===== DATA =====

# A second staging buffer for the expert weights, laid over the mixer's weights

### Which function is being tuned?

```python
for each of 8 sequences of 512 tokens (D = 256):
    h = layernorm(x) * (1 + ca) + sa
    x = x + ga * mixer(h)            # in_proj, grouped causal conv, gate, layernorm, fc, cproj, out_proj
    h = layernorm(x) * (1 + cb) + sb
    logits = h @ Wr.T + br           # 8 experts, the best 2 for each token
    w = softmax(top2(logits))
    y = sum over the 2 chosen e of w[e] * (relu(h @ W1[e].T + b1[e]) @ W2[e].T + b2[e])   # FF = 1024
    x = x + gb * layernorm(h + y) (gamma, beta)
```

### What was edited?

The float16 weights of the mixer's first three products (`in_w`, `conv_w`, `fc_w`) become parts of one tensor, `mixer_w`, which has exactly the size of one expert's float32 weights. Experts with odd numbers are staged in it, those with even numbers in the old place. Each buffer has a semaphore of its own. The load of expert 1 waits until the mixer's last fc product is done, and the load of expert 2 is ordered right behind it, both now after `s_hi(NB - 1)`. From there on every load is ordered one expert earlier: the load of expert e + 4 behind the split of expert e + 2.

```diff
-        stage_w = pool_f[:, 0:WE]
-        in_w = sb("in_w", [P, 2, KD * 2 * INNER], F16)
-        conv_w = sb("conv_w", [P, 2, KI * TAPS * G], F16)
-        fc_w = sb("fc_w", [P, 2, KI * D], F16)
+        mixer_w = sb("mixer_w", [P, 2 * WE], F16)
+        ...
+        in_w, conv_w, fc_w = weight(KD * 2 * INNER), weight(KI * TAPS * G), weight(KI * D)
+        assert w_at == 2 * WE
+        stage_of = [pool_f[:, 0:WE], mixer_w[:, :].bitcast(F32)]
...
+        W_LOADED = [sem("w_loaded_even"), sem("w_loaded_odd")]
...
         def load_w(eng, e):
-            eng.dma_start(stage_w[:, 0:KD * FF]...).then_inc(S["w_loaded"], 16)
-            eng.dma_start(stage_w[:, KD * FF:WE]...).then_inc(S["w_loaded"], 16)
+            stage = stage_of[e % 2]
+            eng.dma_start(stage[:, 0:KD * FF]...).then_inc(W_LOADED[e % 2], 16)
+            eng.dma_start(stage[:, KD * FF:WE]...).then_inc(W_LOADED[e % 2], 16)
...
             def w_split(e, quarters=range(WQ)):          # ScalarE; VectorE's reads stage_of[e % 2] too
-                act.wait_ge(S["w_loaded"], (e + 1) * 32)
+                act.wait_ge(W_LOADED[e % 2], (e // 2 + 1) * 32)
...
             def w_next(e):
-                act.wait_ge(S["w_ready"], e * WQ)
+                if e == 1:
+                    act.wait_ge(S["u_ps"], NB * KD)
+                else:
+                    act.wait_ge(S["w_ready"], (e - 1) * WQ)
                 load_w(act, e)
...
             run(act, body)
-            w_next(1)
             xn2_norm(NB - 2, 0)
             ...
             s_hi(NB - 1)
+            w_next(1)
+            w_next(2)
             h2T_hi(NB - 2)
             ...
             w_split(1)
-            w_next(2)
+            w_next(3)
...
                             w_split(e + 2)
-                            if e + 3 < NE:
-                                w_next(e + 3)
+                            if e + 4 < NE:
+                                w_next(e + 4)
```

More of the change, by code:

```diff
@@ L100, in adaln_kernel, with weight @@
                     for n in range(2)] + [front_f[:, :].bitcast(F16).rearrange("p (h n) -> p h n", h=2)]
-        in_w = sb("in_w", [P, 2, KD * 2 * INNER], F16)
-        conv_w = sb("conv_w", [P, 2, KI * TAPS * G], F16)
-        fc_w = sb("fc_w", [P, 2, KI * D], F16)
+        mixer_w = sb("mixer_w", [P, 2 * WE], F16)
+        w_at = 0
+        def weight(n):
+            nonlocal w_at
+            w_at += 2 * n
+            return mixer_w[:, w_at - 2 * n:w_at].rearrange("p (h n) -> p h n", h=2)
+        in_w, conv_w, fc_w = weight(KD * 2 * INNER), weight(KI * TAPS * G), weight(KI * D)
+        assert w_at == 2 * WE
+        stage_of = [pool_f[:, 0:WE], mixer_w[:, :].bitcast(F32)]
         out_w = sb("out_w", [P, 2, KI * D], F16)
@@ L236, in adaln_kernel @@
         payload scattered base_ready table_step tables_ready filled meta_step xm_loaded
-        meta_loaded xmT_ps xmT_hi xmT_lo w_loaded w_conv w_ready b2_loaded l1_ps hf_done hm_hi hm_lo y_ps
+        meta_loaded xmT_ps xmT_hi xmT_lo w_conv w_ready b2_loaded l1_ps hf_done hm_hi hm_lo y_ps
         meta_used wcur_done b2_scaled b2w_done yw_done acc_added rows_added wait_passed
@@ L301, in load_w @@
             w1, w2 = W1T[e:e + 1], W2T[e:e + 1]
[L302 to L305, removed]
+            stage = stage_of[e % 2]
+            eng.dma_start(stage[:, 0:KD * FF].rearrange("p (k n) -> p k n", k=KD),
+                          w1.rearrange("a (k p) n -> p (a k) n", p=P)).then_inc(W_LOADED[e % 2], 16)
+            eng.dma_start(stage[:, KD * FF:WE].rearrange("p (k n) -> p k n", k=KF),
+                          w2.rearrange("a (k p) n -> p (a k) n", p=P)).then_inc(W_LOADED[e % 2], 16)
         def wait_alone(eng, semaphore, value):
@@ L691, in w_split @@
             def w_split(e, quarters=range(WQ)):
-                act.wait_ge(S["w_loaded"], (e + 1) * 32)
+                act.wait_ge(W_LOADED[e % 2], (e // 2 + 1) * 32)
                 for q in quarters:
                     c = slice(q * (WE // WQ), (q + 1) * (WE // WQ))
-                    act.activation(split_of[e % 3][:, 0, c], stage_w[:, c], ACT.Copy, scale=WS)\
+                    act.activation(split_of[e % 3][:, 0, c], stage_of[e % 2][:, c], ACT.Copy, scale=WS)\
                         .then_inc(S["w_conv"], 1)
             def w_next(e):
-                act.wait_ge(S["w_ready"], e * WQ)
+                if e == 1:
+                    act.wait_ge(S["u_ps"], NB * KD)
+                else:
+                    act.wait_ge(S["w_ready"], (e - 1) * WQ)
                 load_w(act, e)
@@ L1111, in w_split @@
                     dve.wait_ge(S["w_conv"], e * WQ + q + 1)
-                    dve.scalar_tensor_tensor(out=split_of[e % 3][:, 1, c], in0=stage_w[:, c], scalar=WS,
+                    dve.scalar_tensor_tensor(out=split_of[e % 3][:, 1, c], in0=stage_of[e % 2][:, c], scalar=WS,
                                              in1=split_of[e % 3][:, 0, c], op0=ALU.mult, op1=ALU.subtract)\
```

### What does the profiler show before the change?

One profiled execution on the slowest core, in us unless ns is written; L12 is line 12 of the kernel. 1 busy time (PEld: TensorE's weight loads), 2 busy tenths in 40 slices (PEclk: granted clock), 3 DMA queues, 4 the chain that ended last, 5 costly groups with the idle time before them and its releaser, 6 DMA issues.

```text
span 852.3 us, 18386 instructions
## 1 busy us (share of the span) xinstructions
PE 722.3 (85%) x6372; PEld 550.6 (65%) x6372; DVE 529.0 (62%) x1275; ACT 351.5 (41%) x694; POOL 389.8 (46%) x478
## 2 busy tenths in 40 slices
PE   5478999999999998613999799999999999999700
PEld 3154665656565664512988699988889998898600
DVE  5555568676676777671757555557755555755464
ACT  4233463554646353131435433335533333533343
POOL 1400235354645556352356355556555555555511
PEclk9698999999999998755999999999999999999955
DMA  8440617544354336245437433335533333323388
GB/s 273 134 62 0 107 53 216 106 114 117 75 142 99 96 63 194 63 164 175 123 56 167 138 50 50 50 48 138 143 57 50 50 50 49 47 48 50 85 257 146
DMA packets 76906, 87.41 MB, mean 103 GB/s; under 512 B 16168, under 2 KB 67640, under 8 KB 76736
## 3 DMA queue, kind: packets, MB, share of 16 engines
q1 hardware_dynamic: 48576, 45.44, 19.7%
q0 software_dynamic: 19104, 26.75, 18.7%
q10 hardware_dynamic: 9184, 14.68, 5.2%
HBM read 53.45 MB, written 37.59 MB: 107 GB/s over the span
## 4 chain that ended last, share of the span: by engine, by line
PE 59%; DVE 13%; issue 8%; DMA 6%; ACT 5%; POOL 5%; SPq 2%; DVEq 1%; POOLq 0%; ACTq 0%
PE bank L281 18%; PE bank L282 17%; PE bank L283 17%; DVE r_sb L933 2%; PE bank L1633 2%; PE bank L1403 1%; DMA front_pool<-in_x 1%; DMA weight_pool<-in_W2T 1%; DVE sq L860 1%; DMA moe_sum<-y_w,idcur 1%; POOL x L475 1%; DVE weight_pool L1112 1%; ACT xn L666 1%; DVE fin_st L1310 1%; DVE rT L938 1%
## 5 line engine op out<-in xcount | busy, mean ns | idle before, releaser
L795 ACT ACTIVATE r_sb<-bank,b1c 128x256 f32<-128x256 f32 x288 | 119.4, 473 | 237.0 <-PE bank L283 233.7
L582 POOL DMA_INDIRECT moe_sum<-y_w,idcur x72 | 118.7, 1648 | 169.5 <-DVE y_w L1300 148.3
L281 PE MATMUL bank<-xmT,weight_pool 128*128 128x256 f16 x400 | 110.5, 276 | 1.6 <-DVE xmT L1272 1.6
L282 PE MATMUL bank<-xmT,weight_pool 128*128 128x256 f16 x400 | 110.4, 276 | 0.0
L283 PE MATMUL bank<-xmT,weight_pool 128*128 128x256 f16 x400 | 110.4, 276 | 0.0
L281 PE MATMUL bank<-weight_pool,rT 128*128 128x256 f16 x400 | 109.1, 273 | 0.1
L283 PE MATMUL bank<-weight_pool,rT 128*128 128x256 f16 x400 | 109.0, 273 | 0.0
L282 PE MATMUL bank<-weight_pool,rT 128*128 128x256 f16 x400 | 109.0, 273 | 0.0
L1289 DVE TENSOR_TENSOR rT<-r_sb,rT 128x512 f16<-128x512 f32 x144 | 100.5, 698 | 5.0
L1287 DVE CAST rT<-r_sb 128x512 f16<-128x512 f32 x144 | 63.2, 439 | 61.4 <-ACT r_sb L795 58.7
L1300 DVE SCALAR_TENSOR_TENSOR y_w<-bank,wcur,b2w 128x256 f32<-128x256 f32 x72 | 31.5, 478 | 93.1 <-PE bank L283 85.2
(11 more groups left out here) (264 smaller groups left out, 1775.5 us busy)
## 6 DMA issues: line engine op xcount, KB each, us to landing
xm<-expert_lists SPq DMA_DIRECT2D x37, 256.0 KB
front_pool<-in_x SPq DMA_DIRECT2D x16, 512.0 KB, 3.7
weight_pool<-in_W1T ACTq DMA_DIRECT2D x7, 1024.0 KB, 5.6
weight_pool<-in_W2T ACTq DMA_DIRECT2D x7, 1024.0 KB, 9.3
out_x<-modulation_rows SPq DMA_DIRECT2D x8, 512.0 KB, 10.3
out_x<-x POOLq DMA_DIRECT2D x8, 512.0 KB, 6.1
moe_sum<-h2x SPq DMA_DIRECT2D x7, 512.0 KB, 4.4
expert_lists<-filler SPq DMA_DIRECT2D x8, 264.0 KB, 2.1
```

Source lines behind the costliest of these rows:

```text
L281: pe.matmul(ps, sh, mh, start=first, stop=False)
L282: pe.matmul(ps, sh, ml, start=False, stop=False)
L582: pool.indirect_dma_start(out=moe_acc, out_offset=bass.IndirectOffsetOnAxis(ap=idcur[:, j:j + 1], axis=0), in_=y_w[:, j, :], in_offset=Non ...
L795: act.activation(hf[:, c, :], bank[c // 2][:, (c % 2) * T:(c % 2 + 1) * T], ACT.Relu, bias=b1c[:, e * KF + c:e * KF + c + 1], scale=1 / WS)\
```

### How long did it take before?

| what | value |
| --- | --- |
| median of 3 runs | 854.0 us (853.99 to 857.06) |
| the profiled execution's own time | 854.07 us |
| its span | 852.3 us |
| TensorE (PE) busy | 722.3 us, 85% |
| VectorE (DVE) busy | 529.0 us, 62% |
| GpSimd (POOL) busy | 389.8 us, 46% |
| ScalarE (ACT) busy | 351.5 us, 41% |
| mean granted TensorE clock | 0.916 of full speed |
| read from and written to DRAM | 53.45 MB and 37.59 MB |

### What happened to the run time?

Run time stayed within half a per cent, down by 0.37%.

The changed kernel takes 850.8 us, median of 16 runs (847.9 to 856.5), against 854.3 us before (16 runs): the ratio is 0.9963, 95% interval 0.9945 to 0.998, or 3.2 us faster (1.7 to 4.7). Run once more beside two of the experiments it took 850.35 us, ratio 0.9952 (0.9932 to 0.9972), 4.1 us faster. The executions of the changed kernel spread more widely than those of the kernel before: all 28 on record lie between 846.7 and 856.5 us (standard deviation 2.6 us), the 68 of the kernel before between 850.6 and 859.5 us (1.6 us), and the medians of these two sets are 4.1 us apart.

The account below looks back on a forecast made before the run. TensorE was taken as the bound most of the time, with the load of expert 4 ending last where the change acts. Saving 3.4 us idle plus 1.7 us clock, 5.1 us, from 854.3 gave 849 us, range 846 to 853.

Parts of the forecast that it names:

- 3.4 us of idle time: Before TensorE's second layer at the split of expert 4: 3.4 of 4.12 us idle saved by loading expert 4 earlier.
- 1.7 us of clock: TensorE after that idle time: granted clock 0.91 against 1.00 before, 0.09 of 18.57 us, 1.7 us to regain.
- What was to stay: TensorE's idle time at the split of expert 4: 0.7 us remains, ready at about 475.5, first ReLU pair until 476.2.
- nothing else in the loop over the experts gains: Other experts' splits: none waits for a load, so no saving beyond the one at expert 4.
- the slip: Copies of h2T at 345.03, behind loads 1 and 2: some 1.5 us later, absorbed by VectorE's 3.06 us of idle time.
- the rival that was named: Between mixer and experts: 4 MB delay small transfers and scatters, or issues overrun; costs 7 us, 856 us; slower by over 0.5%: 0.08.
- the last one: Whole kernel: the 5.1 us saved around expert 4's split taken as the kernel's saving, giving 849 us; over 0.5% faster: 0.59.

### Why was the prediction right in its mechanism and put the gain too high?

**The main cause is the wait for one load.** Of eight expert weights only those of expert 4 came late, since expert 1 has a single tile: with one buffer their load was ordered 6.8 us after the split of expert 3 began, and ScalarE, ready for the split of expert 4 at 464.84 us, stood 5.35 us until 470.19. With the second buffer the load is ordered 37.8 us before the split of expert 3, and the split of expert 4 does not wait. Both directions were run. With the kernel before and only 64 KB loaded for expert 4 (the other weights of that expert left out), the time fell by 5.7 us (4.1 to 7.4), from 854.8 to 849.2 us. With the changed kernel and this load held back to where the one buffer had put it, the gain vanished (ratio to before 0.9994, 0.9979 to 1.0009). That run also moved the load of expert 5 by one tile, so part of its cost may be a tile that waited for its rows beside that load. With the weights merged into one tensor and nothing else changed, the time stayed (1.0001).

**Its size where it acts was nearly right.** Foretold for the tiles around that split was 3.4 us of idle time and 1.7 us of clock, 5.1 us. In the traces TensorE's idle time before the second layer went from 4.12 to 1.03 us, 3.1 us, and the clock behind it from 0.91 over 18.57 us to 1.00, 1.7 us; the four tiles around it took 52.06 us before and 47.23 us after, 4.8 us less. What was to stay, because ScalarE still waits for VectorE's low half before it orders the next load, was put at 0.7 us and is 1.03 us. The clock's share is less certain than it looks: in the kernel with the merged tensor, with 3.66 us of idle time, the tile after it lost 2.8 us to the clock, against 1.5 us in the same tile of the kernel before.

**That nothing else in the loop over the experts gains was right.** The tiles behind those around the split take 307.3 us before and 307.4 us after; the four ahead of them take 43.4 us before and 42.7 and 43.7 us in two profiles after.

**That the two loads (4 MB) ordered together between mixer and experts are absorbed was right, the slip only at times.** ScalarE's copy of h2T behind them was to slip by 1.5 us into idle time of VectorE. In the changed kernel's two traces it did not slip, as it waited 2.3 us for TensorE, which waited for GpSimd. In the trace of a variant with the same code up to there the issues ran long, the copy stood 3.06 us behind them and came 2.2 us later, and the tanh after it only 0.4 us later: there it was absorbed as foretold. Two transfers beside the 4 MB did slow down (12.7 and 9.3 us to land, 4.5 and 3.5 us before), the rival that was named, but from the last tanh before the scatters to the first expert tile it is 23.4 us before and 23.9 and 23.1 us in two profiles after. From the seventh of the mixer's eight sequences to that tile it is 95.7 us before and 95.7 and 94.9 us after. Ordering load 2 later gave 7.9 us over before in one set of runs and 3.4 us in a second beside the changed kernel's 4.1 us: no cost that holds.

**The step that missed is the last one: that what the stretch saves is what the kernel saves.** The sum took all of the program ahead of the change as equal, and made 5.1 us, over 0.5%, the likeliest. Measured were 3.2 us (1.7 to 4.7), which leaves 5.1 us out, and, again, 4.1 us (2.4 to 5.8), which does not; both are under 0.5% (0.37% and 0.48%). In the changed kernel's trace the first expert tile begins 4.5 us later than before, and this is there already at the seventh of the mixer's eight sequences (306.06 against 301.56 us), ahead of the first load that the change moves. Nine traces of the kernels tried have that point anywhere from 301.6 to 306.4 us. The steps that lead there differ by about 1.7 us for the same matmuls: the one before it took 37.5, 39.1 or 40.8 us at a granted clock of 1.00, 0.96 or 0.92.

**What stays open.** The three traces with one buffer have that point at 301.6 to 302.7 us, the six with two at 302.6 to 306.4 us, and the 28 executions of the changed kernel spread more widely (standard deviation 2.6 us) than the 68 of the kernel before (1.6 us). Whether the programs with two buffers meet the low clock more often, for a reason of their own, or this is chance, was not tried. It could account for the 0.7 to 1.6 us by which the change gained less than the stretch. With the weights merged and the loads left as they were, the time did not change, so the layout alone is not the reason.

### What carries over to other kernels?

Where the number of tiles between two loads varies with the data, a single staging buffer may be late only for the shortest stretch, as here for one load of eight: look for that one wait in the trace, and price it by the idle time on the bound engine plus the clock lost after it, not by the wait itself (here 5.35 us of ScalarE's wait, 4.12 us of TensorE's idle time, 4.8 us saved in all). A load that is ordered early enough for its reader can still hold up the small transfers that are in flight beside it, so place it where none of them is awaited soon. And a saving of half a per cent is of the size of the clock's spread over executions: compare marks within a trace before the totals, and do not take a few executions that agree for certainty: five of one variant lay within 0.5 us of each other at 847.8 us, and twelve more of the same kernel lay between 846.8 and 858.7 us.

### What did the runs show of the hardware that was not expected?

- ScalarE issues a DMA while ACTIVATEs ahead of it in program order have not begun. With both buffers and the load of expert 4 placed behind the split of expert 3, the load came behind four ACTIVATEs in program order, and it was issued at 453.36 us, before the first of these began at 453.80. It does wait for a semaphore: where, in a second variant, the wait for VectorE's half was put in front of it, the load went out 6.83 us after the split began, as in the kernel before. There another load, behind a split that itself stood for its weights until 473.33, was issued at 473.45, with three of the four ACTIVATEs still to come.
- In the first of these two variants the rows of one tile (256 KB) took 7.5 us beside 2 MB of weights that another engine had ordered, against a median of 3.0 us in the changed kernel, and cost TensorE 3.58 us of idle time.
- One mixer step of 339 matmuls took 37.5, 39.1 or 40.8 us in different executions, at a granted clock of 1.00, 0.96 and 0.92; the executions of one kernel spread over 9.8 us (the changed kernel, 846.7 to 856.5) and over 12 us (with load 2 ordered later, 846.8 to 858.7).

=====

WORK INSTRUCTION → Taking the records above, retype every line from the one with "- the last one: Whole" down to the one with "### Why was", exactly and with nothing else.

ANSWER AREA →
- the last one: Whole kernel: the 5.1 us saved around expert 4's split taken as the kernel's saving, giving 849 us; over 0.5% faster: 0.59.

### Why was the prediction right in its mechanism and put the gain too high?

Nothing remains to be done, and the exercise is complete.